Items listed in a dataset
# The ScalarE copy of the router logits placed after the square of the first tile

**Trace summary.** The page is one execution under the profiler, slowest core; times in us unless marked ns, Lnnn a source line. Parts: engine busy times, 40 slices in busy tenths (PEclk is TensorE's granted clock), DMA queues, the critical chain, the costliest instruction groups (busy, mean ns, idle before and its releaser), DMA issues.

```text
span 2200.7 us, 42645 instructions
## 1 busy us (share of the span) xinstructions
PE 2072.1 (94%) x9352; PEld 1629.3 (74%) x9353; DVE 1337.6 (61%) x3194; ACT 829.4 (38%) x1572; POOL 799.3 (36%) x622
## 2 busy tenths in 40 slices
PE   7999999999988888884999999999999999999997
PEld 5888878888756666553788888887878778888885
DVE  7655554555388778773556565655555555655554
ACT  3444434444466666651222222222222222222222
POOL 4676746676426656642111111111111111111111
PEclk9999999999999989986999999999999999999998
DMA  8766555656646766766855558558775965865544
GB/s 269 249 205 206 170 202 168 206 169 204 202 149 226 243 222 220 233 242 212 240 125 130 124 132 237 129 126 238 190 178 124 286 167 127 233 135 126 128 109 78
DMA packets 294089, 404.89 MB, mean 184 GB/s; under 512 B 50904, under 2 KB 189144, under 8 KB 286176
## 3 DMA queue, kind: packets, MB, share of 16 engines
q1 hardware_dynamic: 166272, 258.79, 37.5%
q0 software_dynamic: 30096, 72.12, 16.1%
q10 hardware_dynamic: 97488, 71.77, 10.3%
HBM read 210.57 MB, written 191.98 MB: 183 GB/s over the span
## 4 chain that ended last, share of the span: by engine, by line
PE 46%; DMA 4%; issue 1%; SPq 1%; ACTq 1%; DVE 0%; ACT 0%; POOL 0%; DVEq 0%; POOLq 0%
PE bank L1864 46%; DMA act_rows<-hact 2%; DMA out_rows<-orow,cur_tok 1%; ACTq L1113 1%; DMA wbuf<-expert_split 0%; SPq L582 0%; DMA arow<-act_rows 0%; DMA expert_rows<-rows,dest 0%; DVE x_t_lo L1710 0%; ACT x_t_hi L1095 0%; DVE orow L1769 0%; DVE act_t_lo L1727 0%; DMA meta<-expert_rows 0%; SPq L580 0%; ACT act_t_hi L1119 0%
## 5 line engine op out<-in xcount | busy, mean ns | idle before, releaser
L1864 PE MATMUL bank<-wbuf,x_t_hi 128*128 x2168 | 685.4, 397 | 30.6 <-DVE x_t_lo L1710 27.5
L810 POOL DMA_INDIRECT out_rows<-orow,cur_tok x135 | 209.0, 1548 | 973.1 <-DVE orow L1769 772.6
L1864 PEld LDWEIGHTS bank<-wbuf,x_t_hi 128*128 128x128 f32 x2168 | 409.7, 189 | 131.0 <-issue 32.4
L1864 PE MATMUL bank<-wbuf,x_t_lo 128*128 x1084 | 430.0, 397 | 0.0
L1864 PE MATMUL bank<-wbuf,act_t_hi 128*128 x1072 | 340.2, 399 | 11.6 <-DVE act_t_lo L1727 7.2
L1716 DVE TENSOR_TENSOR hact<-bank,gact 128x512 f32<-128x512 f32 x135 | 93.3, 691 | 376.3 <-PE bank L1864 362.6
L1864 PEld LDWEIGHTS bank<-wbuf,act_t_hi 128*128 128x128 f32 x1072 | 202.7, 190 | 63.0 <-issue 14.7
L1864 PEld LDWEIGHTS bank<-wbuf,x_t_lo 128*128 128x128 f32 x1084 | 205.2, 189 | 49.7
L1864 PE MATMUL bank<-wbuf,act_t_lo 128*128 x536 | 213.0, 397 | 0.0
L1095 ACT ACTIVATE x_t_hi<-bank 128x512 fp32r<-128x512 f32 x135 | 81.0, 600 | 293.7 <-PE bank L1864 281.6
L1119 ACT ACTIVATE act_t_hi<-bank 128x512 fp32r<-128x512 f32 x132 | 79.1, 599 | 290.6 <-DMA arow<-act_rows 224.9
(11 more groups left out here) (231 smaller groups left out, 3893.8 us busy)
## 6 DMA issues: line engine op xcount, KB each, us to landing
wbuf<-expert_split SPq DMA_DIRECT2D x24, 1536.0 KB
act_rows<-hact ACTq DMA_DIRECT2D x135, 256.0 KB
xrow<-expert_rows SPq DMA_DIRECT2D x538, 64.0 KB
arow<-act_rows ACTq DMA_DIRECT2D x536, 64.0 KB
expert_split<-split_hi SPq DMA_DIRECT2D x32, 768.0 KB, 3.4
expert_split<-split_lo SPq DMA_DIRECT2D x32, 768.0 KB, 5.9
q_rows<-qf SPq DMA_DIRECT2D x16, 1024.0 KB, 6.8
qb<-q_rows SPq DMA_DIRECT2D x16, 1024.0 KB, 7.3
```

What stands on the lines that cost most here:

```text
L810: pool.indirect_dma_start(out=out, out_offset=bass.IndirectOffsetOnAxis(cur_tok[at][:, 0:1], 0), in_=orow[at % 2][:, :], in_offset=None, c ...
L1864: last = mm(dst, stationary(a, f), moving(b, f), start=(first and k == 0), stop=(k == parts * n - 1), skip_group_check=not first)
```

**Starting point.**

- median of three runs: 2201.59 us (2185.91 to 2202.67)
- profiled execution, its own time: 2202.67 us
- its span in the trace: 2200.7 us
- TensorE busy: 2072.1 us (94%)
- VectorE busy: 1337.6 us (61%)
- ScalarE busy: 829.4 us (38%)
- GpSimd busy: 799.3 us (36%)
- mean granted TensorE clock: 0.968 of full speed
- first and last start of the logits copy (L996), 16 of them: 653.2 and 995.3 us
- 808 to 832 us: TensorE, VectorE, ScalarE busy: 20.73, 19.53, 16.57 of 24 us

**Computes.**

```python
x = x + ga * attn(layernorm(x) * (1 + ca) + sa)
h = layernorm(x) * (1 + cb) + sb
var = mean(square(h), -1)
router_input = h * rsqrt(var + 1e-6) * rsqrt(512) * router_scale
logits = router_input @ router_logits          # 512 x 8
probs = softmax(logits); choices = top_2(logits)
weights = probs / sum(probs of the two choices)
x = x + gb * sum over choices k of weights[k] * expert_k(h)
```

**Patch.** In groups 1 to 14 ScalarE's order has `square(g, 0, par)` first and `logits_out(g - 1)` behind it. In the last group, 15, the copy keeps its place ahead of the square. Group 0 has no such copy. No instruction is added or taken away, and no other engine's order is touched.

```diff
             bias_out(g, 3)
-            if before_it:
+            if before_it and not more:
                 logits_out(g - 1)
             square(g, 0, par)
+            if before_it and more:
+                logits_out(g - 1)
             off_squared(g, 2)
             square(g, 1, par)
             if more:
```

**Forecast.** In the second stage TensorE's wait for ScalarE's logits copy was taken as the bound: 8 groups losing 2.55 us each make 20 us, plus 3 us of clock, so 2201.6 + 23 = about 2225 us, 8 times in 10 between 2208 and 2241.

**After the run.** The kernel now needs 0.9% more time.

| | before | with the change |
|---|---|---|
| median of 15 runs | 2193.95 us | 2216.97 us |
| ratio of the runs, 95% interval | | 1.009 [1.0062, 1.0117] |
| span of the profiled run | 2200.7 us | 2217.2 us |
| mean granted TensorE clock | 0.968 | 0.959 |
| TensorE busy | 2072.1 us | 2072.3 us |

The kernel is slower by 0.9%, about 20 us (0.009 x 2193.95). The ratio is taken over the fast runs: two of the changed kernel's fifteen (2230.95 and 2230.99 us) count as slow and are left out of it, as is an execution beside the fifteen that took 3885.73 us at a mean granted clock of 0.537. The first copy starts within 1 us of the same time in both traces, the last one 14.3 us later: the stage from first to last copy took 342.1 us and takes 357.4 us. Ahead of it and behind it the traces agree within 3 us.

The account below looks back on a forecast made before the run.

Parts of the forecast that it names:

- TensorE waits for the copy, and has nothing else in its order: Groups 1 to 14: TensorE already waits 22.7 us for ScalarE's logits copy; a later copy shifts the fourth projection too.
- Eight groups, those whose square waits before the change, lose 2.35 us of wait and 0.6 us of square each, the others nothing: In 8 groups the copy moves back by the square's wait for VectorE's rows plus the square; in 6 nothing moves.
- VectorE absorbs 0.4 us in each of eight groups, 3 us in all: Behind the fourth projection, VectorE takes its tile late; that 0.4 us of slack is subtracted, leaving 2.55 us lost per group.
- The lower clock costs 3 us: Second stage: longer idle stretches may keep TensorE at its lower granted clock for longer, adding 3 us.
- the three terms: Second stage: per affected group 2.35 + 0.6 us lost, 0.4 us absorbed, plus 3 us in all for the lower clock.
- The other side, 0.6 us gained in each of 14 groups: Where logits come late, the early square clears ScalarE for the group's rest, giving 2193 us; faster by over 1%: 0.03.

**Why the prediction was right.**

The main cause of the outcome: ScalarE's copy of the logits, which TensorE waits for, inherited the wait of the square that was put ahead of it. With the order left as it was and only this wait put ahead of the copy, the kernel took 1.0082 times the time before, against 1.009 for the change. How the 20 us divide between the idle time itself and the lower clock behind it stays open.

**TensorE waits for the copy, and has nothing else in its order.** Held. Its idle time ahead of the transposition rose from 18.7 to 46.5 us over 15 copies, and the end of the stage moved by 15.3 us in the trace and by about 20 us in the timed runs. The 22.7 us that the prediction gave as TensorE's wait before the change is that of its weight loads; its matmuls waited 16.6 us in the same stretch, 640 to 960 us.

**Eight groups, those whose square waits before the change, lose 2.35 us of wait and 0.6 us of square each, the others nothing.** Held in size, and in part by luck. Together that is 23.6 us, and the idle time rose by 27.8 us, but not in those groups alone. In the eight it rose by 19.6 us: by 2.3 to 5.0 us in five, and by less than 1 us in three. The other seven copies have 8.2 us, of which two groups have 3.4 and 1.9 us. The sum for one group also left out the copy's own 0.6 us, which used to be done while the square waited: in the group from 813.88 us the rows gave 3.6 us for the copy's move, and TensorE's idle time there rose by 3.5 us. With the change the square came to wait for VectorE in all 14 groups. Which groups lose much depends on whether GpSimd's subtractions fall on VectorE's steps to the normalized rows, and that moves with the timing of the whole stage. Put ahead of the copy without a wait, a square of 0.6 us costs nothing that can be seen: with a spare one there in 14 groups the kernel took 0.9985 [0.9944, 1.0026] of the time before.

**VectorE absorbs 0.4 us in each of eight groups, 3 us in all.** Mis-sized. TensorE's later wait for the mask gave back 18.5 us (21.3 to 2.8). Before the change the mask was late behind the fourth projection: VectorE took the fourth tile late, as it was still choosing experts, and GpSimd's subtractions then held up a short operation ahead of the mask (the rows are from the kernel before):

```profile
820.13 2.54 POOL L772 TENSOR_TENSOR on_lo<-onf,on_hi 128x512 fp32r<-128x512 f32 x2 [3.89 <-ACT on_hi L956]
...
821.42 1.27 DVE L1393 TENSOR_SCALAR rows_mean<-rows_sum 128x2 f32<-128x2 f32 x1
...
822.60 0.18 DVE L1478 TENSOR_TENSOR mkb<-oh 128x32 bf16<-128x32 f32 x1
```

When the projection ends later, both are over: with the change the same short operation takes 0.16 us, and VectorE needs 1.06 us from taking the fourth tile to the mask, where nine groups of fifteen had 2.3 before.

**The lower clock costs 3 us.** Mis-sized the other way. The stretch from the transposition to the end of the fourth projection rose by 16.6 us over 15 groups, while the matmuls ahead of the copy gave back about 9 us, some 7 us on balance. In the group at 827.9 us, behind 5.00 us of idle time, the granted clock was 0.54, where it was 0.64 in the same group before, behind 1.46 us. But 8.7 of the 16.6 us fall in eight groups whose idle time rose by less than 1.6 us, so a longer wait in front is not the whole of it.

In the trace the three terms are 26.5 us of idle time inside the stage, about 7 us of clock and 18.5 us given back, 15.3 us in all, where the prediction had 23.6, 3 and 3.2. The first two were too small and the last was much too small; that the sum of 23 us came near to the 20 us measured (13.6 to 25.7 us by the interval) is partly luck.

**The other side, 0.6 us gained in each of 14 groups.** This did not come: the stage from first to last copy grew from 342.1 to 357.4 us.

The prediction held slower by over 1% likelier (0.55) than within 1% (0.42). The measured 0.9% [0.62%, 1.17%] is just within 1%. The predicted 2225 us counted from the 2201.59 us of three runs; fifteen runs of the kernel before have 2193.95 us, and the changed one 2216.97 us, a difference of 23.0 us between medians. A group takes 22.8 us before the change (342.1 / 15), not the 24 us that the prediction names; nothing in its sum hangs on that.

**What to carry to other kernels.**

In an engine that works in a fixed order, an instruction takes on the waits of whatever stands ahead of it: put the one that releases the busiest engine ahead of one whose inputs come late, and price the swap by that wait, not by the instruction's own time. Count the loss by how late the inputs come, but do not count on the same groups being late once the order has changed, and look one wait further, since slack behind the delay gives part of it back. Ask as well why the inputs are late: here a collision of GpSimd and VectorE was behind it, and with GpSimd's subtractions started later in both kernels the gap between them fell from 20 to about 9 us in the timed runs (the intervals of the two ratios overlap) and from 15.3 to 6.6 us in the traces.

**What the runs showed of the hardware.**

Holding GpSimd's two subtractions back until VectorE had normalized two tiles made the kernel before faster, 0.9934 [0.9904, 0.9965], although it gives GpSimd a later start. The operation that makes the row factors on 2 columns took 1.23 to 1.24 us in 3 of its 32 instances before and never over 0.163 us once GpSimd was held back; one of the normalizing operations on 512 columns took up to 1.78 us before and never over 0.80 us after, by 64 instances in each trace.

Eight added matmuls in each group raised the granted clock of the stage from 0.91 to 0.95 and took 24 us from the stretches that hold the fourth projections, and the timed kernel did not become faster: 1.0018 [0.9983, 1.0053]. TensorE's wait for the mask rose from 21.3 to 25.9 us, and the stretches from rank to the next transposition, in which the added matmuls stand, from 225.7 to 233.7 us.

* * *

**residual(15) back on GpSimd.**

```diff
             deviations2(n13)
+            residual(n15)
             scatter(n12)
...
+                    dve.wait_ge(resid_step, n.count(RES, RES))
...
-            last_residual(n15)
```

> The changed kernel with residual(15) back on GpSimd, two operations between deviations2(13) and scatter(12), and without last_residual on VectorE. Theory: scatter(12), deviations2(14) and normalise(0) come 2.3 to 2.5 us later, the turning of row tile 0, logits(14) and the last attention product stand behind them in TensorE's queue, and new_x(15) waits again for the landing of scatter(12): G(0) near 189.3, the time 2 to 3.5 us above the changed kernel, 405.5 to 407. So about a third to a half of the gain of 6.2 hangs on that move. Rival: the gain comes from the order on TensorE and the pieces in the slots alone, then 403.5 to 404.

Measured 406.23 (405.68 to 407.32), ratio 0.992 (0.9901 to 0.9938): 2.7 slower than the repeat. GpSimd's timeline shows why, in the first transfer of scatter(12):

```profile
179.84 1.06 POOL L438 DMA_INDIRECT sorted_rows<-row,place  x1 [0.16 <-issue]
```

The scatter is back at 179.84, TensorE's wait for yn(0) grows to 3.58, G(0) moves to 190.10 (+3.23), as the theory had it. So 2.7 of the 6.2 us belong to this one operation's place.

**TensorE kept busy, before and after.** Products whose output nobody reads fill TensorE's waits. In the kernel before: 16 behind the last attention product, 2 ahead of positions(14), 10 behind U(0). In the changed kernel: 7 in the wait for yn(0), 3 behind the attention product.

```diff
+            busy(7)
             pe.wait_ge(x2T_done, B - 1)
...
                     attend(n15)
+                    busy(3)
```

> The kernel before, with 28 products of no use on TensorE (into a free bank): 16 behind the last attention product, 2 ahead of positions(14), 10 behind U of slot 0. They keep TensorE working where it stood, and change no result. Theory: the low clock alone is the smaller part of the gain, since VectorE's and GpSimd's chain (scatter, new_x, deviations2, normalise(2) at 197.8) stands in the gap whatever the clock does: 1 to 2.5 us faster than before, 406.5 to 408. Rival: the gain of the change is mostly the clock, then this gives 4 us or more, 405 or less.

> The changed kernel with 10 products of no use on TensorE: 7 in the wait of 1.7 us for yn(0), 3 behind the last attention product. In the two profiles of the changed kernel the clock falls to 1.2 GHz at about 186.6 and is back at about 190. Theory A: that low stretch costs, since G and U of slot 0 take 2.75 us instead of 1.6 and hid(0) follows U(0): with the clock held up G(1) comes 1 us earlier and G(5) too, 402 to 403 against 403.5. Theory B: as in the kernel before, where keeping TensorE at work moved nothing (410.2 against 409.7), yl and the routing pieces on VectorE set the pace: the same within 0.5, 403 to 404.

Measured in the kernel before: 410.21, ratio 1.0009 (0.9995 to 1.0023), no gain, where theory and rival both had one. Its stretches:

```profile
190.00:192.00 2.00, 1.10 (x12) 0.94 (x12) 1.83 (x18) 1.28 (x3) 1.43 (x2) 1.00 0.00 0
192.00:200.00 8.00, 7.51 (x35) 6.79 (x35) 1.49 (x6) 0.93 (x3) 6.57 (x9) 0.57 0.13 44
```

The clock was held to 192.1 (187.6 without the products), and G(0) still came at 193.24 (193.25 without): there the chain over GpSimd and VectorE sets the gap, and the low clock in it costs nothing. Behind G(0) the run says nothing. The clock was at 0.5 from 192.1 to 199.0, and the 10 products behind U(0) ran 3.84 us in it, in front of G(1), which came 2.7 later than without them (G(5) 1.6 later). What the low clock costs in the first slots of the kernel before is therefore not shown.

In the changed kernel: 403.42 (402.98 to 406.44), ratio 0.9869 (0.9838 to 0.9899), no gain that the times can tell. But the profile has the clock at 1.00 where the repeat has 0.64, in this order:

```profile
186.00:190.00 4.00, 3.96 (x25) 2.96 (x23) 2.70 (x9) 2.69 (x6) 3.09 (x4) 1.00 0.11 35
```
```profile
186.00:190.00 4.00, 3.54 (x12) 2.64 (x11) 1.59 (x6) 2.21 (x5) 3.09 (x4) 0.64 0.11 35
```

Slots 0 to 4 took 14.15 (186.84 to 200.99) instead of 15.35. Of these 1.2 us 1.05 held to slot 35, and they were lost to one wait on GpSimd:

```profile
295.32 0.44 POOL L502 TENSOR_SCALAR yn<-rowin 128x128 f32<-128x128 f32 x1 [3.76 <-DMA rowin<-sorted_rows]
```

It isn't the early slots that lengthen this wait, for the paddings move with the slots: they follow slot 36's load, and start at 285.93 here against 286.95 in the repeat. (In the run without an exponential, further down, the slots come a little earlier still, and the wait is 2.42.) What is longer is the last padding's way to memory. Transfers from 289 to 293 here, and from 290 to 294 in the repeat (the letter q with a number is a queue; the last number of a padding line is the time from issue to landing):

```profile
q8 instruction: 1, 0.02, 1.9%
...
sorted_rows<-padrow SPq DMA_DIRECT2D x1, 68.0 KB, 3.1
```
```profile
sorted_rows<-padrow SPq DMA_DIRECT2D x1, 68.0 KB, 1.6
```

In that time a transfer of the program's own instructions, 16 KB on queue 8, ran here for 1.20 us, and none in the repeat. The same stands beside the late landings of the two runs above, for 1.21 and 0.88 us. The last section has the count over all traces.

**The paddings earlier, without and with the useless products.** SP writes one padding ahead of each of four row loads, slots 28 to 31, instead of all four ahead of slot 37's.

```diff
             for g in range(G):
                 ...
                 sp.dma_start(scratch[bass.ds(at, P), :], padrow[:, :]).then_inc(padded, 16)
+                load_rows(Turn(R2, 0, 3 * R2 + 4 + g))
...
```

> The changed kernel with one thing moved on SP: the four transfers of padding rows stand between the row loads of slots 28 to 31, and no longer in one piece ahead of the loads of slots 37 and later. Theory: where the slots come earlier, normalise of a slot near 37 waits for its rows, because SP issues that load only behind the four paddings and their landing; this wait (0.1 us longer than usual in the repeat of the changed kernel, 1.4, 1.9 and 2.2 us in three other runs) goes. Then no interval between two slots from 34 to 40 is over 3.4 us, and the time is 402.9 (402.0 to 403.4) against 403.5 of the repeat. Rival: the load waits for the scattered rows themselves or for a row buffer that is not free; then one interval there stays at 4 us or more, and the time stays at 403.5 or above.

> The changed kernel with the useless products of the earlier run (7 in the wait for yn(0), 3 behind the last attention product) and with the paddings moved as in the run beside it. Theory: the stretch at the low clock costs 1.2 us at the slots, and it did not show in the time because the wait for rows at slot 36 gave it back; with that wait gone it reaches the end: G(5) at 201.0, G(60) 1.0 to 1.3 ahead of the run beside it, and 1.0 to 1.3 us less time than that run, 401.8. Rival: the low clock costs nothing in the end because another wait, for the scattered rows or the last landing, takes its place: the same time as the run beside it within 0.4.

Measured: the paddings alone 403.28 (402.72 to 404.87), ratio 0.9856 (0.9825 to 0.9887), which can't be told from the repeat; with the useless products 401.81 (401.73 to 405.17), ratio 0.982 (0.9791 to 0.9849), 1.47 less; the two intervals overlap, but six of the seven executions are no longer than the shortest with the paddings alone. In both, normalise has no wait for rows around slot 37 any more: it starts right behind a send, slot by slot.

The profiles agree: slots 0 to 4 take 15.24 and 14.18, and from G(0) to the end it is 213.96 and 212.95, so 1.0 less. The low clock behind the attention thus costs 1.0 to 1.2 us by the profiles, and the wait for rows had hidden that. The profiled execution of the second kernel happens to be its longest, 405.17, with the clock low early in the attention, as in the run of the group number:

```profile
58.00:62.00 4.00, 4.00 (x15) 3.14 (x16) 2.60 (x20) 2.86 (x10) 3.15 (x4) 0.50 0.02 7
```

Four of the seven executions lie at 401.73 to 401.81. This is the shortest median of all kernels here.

* **WORK TO BE COMPLETED**
Each line of the records with the word "transposition" in it is to be copied.

* **EXERCISE RESPONSE**
**TensorE waits for the copy, and has nothing else in its order.** Held. Its idle time ahead of the transposition rose from 18.7 to 46.5 us over 15 copies, and the end of the stage moved by 15.3 us in the trace and by about 20 us in the timed runs. The 22.7 us that the prediction gave as TensorE's wait before the change is that of its weight loads; its matmuls waited 16.6 us in the same stretch, 640 to 960 us.
**The lower clock costs 3 us.** Mis-sized the other way. The stretch from the transposition to the end of the fourth projection rose by 16.6 us over 15 groups, while the matmuls ahead of the copy gave back about 9 us, some 7 us on balance. In the group at 827.9 us, behind 5.00 us of idle time, the granted clock was 0.54, where it was 0.64 in the same group before, behind 1.46 us. But 8.7 of the 16.6 us fall in eight groups whose idle time rose by less than 1.6 us, so a longer wait in front is not the whole of it.
Eight added matmuls in each group raised the granted clock of the stage from 0.91 to 0.95 and took 24 us from the stretches that hold the fourth projections, and the timed kernel did not become faster: 1.0018 [0.9983, 1.0053]. TensorE's wait for the mask rose from 21.3 to 25.9 us, and the stretches from rank to the next transposition, in which the added matmuls stand, from 225.7 to 233.7 us.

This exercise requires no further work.